Puerto Escondido Centro
Por esta zona estuvimos en varias playas que nos gustaron mucho. Playas pequeñitas con aguas muy tranquilas en las que sí te puedes dar un baño sin que te traguen las olas. Estas playas fueron Playa Manzanillo y Playa Carrizalillo. Las dos nos gustarón mucho, pero creo que si tenemos que decidir nos quedamos con Carrizalillo. Para llegar esta playa tienes que bajar unos 200 escalones y las vistas durante toda la bajada merecen mucho la pena. Una vez abajo, la playa no defrauda. Además puedes ver el atardecer desde ahí.

Algo que no hicimos pero que es muy típico de hacer en esta zona es asistir a la liberación de tortugas. Nosotras no lo hicimos porque no teníamos claro hasta qué punto era una «turistada» poco amable con el medio ambiente, así que decidimos no hacerlo. Aún así, si lo hicieramos, lo habríamos hecho con Vivemar, ya que es una organización que se encarga de la conservación de la flora y fauna de la costa de Oaxaca. La liberación de tortugas se hace en la Playa Bacocho a las 4:30pm. Puedes encontrar toda la información en su página web.
Por la tarde, puedes ir a ver el atardecer a el Mirador de Las Tortugas, merece muchísimo la pena y aunque el acceso es un poco «complicado» se llega rápido.

Mazunte
El último día lo dedicamos a explorar la zona de Mazunte, a una hora de La Punta. Esta parte de la costa de Oaxaca es muy conocida entre los surfistas, ya que el oleaje es fuerte.

Pasamos el día en la playa de Mazunte y alquilamos unas hamacas. El precio de las hamacas y sombrillas para todo el día ronda en torno a los 300 pesos (unos 15$). Quizá no es algo para hacerlo todos los días, pero de vez en cuando se agradece poder estar resguardado del sol. Lo que más nos sorprendió de esta playa es que, a pesar de no haber muchos turistas, no paraban de pasar personas vendiendo de todo: tamales, pulseras, donuts, chapulines y hasta ofreciendo masajes.

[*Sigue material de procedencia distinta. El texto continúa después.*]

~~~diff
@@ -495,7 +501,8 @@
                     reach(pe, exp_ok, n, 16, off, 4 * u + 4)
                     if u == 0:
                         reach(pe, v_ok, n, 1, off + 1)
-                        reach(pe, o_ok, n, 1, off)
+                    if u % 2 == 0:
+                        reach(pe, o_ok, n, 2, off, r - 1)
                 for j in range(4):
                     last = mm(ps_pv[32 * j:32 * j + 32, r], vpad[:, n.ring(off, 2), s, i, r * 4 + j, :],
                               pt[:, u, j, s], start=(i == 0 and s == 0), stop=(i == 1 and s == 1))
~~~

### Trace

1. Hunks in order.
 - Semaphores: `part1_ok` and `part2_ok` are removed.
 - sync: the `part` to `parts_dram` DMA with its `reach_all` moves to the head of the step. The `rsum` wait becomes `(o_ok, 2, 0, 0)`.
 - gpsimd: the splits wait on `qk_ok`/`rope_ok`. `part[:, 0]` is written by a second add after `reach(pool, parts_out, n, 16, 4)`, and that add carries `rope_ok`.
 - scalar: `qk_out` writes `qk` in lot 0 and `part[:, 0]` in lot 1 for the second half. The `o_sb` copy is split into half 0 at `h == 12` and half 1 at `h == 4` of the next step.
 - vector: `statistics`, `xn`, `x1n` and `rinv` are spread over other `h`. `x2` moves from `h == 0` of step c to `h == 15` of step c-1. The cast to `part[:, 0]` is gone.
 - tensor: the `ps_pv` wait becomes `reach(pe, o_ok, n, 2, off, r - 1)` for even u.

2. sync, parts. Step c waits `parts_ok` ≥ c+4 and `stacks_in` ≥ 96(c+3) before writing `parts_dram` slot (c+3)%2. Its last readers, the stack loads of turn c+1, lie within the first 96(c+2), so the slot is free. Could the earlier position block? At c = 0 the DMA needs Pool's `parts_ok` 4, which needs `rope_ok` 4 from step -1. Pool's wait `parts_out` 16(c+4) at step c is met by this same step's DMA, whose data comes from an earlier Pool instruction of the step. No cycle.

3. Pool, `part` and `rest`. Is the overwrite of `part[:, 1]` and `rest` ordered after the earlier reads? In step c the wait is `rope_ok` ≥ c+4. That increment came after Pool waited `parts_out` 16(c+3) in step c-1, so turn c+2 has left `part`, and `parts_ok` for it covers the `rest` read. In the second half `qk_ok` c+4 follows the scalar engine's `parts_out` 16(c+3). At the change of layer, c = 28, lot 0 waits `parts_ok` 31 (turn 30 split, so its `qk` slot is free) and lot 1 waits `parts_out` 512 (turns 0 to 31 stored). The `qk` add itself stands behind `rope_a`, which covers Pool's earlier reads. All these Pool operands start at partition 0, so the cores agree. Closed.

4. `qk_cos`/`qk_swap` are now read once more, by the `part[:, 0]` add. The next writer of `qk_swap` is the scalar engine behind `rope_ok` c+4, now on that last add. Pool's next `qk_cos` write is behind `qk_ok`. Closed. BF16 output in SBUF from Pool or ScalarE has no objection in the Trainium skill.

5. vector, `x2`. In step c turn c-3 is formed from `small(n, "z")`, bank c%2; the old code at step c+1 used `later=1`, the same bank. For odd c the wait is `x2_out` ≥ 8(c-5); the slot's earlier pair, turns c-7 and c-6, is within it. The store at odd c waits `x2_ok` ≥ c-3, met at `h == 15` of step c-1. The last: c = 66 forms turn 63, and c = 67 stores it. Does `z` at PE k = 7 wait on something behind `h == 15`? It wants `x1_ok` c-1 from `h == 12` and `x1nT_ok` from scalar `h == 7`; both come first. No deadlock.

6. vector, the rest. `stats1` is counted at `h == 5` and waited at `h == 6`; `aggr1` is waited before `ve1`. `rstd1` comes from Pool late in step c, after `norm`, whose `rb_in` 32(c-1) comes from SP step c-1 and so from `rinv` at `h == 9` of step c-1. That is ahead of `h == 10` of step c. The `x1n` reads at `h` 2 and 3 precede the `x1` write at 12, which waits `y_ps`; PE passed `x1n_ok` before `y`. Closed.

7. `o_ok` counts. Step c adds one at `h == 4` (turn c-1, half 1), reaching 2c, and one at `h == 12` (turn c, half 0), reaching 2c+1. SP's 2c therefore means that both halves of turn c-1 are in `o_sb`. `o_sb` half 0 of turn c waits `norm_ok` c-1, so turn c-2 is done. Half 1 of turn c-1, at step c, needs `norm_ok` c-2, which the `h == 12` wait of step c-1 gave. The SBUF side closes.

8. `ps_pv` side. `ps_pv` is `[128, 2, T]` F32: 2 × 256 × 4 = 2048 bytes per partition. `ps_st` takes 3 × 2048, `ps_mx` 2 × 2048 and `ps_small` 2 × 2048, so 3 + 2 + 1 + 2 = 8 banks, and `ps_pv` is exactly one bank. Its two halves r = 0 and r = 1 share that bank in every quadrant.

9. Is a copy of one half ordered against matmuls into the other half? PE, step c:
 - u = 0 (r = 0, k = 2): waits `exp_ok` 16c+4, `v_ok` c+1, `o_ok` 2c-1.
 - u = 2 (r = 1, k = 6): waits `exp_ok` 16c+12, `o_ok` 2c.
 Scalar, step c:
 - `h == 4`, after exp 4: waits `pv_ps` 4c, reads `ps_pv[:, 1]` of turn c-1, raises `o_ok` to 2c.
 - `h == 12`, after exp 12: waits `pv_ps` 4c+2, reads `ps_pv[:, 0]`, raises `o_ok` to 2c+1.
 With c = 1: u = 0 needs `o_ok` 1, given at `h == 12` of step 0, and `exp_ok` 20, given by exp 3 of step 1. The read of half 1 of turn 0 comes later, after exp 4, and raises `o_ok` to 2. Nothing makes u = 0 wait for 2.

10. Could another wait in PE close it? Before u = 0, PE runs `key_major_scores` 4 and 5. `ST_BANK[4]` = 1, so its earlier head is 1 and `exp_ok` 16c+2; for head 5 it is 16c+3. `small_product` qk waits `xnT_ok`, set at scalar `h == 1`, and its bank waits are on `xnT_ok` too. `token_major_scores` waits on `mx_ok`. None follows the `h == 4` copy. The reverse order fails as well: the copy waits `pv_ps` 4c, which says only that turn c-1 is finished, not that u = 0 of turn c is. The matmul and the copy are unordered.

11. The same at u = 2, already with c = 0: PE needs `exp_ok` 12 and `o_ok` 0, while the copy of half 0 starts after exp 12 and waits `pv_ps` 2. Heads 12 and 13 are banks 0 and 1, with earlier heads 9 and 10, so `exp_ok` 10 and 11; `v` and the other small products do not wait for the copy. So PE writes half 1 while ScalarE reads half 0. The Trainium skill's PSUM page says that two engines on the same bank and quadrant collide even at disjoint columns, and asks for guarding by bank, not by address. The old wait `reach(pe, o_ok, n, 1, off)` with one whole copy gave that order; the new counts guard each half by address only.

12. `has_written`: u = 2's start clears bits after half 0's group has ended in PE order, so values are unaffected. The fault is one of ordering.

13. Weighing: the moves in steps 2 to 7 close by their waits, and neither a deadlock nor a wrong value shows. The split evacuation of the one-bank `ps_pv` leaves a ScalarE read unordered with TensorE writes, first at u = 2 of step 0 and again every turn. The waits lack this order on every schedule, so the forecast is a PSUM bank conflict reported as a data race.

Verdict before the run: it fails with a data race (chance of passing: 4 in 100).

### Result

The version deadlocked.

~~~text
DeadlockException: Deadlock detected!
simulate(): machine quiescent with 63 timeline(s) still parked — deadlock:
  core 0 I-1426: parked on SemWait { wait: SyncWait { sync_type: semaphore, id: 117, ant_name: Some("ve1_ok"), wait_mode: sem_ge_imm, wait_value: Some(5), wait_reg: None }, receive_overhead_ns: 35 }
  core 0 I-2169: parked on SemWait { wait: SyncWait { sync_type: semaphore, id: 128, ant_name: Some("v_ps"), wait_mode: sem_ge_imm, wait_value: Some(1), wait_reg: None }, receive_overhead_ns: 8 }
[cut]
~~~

Después de echar toda la mañana en la playa, decidimos pasear un poco por el centro del pueblo (una calle) y nos gustó que todo el pueblo tiene un ambiente surfero/hippie/despreocupado. Comimos en un sitio que nos gustó mucho y que era bastante curioso: La palapa cometa. Toda la comida esta muy buena y su especialidad son las hamburguesas de pescado (camarón y pulpo).

Después de comer, quisimos ir a ver el atardecer a Punta Cometa, pero no llegamos a tiempo. Por eso mismo, recomendamos ir con tiempo porque hay que caminar un poco desde donde aparcas el coche y suele haber mucha gente. Como no llegamos a tiempo, fuimos a tomar un café en Terraza del Arquitecto, un restaurante con vistas a la playa, desde la que aunque no se ve el atadecer directamente, se ve cómo van cambiando los colores del cielo.

Nos quedamos con pena de no haber pasado una noche aquí para ver el ambiente que había por la noche y disfrutar de algunas de sus playas también conocidas como Zipolite.
Valoración del viaje
En resumen, la costa de Oaxaca nos gustó mucho. Es cierto que es una zona que se está volviendo cada vez más turística, pero aún así no la encontramos muy masificada. Nos pareció curioso que en alojamiento en el nos hospedamos (llamado Coliving) había muchas personas alojadas que estaban teletrabajando allí. Creemos que es por este motivo que hay mucho turismo de americanos que pasan allí una temporada mientras hacen surf de madrugada, trabajan por la mañana y disfrutan de la vida por la tarde/noche. Sinceramente, nos parece una vida ideal, ya estamos buscando la manera de encontrar un trabajo en el que poder teletrabajar.